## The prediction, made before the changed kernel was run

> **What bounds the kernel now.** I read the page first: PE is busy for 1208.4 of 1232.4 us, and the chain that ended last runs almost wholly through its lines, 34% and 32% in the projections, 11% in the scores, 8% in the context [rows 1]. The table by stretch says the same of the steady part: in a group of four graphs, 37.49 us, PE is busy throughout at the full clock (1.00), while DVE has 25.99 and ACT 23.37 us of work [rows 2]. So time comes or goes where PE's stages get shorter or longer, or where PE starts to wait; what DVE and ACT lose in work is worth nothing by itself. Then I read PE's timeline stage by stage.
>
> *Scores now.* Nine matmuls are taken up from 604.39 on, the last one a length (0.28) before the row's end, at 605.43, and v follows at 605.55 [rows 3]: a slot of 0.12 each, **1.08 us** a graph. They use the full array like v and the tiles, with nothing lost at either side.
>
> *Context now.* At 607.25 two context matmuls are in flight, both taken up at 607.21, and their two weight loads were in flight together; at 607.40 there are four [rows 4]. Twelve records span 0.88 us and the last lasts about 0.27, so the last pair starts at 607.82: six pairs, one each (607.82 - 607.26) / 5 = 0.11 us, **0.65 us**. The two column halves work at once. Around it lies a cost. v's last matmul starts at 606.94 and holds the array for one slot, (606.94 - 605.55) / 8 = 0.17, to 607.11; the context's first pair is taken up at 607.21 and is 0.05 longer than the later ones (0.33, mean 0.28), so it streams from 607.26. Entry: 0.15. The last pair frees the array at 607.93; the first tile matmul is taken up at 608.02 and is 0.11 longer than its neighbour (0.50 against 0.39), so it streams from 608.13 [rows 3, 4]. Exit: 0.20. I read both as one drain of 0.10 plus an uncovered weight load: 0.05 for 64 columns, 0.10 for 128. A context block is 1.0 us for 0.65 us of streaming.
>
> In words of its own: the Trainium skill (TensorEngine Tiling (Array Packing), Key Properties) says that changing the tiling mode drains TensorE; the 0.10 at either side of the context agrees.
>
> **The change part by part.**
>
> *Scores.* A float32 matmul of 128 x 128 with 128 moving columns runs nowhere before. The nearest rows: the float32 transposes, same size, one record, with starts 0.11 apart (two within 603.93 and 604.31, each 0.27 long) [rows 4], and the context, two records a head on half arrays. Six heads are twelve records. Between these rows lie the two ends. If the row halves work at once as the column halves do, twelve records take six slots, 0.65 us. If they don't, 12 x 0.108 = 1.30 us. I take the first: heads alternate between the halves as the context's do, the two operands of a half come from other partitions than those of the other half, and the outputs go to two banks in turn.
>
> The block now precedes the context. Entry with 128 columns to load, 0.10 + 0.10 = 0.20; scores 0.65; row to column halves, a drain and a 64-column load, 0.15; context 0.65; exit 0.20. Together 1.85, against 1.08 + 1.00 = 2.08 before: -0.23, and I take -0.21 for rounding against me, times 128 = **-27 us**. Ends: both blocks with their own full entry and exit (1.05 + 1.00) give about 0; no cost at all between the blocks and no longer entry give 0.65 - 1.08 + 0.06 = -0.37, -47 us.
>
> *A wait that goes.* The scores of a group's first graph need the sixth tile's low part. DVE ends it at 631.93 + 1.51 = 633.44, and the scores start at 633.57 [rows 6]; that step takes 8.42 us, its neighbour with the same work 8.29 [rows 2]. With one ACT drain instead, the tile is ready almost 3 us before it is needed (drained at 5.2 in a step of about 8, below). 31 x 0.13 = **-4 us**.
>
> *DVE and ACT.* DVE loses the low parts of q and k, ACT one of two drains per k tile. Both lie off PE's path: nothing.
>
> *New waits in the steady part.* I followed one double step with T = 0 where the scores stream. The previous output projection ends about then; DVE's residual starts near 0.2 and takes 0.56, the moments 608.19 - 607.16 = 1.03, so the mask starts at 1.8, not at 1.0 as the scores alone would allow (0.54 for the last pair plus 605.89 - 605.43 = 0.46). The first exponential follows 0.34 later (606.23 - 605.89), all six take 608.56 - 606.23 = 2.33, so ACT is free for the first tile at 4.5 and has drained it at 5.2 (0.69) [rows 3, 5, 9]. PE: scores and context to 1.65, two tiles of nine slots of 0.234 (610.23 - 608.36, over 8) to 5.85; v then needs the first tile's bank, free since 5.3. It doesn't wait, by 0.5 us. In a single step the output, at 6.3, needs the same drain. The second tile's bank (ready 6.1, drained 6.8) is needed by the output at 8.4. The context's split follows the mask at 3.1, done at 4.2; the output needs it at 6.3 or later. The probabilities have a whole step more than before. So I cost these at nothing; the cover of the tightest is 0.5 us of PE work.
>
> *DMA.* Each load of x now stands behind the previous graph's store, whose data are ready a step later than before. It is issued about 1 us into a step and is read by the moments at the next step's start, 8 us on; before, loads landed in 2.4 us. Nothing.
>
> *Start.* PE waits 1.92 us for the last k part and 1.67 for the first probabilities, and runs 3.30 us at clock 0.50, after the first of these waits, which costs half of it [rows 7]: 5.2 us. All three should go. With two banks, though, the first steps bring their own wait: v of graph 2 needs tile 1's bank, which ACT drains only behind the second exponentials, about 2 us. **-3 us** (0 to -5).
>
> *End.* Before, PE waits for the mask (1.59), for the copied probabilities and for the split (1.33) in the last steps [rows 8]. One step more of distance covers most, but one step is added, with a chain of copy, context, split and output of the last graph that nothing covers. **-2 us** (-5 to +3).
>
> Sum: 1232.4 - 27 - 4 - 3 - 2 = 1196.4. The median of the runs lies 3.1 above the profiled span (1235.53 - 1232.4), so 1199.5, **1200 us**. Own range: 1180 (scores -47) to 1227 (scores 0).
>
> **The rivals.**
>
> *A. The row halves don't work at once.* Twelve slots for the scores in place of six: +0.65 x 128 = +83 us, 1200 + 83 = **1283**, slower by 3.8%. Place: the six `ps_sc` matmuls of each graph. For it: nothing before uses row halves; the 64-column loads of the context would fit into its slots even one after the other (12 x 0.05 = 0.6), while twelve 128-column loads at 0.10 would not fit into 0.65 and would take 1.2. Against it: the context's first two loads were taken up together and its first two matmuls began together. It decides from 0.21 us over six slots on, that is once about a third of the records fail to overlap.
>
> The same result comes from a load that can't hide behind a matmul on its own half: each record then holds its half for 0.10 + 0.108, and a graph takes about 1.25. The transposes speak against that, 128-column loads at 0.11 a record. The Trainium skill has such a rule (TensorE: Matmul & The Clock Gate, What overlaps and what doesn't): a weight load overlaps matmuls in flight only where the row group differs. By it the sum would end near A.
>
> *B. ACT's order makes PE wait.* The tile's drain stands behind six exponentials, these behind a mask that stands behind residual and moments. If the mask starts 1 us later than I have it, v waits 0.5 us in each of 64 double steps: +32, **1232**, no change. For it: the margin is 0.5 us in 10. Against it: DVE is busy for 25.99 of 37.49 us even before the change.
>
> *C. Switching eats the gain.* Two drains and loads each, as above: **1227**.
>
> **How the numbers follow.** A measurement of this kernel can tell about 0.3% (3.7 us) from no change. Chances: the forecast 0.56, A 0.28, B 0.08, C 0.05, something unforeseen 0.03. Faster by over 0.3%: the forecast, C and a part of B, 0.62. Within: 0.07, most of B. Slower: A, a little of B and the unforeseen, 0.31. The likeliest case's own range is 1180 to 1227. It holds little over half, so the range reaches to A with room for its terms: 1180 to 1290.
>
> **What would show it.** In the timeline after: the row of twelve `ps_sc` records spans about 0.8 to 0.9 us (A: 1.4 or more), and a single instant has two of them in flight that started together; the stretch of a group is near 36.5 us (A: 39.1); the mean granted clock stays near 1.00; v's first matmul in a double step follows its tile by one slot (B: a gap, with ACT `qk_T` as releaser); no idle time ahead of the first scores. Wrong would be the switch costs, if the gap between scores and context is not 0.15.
+++
Assignment :: Copy every entry exactly as it is given.

Problem solution ::
## The prediction, made before the changed kernel was run

> **What bounds the kernel now.** I read the page first: PE is busy for 1208.4 of 1232.4 us, and the chain that ended last runs almost wholly through its lines, 34% and 32% in the projections, 11% in the scores, 8% in the context [rows 1]. The table by stretch says the same of the steady part: in a group of four graphs, 37.49 us, PE is busy throughout at the full clock (1.00), while DVE has 25.99 and ACT 23.37 us of work [rows 2]. So time comes or goes where PE's stages get shorter or longer, or where PE starts to wait; what DVE and ACT lose in work is worth nothing by itself. Then I read PE's timeline stage by stage.
>
> *Scores now.* Nine matmuls are taken up from 604.39 on, the last one a length (0.28) before the row's end, at 605.43, and v follows at 605.55 [rows 3]: a slot of 0.12 each, **1.08 us** a graph. They use the full array like v and the tiles, with nothing lost at either side.
>
> *Context now.* At 607.25 two context matmuls are in flight, both taken up at 607.21, and their two weight loads were in flight together; at 607.40 there are four [rows 4]. Twelve records span 0.88 us and the last lasts about 0.27, so the last pair starts at 607.82: six pairs, one each (607.82 - 607.26) / 5 = 0.11 us, **0.65 us**. The two column halves work at once. Around it lies a cost. v's last matmul starts at 606.94 and holds the array for one slot, (606.94 - 605.55) / 8 = 0.17, to 607.11; the context's first pair is taken up at 607.21 and is 0.05 longer than the later ones (0.33, mean 0.28), so it streams from 607.26. Entry: 0.15. The last pair frees the array at 607.93; the first tile matmul is taken up at 608.02 and is 0.11 longer than its neighbour (0.50 against 0.39), so it streams from 608.13 [rows 3, 4]. Exit: 0.20. I read both as one drain of 0.10 plus an uncovered weight load: 0.05 for 64 columns, 0.10 for 128. A context block is 1.0 us for 0.65 us of streaming.
>
> In words of its own: the Trainium skill (TensorEngine Tiling (Array Packing), Key Properties) says that changing the tiling mode drains TensorE; the 0.10 at either side of the context agrees.
>
> **The change part by part.**
>
> *Scores.* A float32 matmul of 128 x 128 with 128 moving columns runs nowhere before. The nearest rows: the float32 transposes, same size, one record, with starts 0.11 apart (two within 603.93 and 604.31, each 0.27 long) [rows 4], and the context, two records a head on half arrays. Six heads are twelve records. Between these rows lie the two ends. If the row halves work at once as the column halves do, twelve records take six slots, 0.65 us. If they don't, 12 x 0.108 = 1.30 us. I take the first: heads alternate between the halves as the context's do, the two operands of a half come from other partitions than those of the other half, and the outputs go to two banks in turn.
>
> The block now precedes the context. Entry with 128 columns to load, 0.10 + 0.10 = 0.20; scores 0.65; row to column halves, a drain and a 64-column load, 0.15; context 0.65; exit 0.20. Together 1.85, against 1.08 + 1.00 = 2.08 before: -0.23, and I take -0.21 for rounding against me, times 128 = **-27 us**. Ends: both blocks with their own full entry and exit (1.05 + 1.00) give about 0; no cost at all between the blocks and no longer entry give 0.65 - 1.08 + 0.06 = -0.37, -47 us.
>
> *A wait that goes.* The scores of a group's first graph need the sixth tile's low part. DVE ends it at 631.93 + 1.51 = 633.44, and the scores start at 633.57 [rows 6]; that step takes 8.42 us, its neighbour with the same work 8.29 [rows 2]. With one ACT drain instead, the tile is ready almost 3 us before it is needed (drained at 5.2 in a step of about 8, below). 31 x 0.13 = **-4 us**.
>
> *DVE and ACT.* DVE loses the low parts of q and k, ACT one of two drains per k tile. Both lie off PE's path: nothing.
>
> *New waits in the steady part.* I followed one double step with T = 0 where the scores stream. The previous output projection ends about then; DVE's residual starts near 0.2 and takes 0.56, the moments 608.19 - 607.16 = 1.03, so the mask starts at 1.8, not at 1.0 as the scores alone would allow (0.54 for the last pair plus 605.89 - 605.43 = 0.46). The first exponential follows 0.34 later (606.23 - 605.89), all six take 608.56 - 606.23 = 2.33, so ACT is free for the first tile at 4.5 and has drained it at 5.2 (0.69) [rows 3, 5, 9]. PE: scores and context to 1.65, two tiles of nine slots of 0.234 (610.23 - 608.36, over 8) to 5.85; v then needs the first tile's bank, free since 5.3. It doesn't wait, by 0.5 us. In a single step the output, at 6.3, needs the same drain. The second tile's bank (ready 6.1, drained 6.8) is needed by the output at 8.4. The context's split follows the mask at 3.1, done at 4.2; the output needs it at 6.3 or later. The probabilities have a whole step more than before. So I cost these at nothing; the cover of the tightest is 0.5 us of PE work.
>
> *DMA.* Each load of x now stands behind the previous graph's store, whose data are ready a step later than before. It is issued about 1 us into a step and is read by the moments at the next step's start, 8 us on; before, loads landed in 2.4 us. Nothing.
>
> *Start.* PE waits 1.92 us for the last k part and 1.67 for the first probabilities, and runs 3.30 us at clock 0.50, after the first of these waits, which costs half of it [rows 7]: 5.2 us. All three should go. With two banks, though, the first steps bring their own wait: v of graph 2 needs tile 1's bank, which ACT drains only behind the second exponentials, about 2 us. **-3 us** (0 to -5).
>
> *End.* Before, PE waits for the mask (1.59), for the copied probabilities and for the split (1.33) in the last steps [rows 8]. One step more of distance covers most, but one step is added, with a chain of copy, context, split and output of the last graph that nothing covers. **-2 us** (-5 to +3).
>
> Sum: 1232.4 - 27 - 4 - 3 - 2 = 1196.4. The median of the runs lies 3.1 above the profiled span (1235.53 - 1232.4), so 1199.5, **1200 us**. Own range: 1180 (scores -47) to 1227 (scores 0).
>
> **The rivals.**
>
> *A. The row halves don't work at once.* Twelve slots for the scores in place of six: +0.65 x 128 = +83 us, 1200 + 83 = **1283**, slower by 3.8%. Place: the six `ps_sc` matmuls of each graph. For it: nothing before uses row halves; the 64-column loads of the context would fit into its slots even one after the other (12 x 0.05 = 0.6), while twelve 128-column loads at 0.10 would not fit into 0.65 and would take 1.2. Against it: the context's first two loads were taken up together and its first two matmuls began together. It decides from 0.21 us over six slots on, that is once about a third of the records fail to overlap.
>
> The same result comes from a load that can't hide behind a matmul on its own half: each record then holds its half for 0.10 + 0.108, and a graph takes about 1.25. The transposes speak against that, 128-column loads at 0.11 a record. The Trainium skill has such a rule (TensorE: Matmul & The Clock Gate, What overlaps and what doesn't): a weight load overlaps matmuls in flight only where the row group differs. By it the sum would end near A.
>
> *B. ACT's order makes PE wait.* The tile's drain stands behind six exponentials, these behind a mask that stands behind residual and moments. If the mask starts 1 us later than I have it, v waits 0.5 us in each of 64 double steps: +32, **1232**, no change. For it: the margin is 0.5 us in 10. Against it: DVE is busy for 25.99 of 37.49 us even before the change.
>
> *C. Switching eats the gain.* Two drains and loads each, as above: **1227**.
>
> **How the numbers follow.** A measurement of this kernel can tell about 0.3% (3.7 us) from no change. Chances: the forecast 0.56, A 0.28, B 0.08, C 0.05, something unforeseen 0.03. Faster by over 0.3%: the forecast, C and a part of B, 0.62. Within: 0.07, most of B. Slower: A, a little of B and the unforeseen, 0.31. The likeliest case's own range is 1180 to 1227. It holds little over half, so the range reaches to A with room for its terms: 1180 to 1290.
>
> **What would show it.** In the timeline after: the row of twelve `ps_sc` records spans about 0.8 to 0.9 us (A: 1.4 or more), and a single instant has two of them in flight that started together; the stretch of a group is near 36.5 us (A: 39.1); the mean granted clock stays near 1.00; v's first matmul in a double step follows its tile by one slot (B: a gap, with ACT `qk_T` as releaser); no idle time ahead of the first scores. Wrong would be the switch costs, if the gap between scores and context is not 0.15.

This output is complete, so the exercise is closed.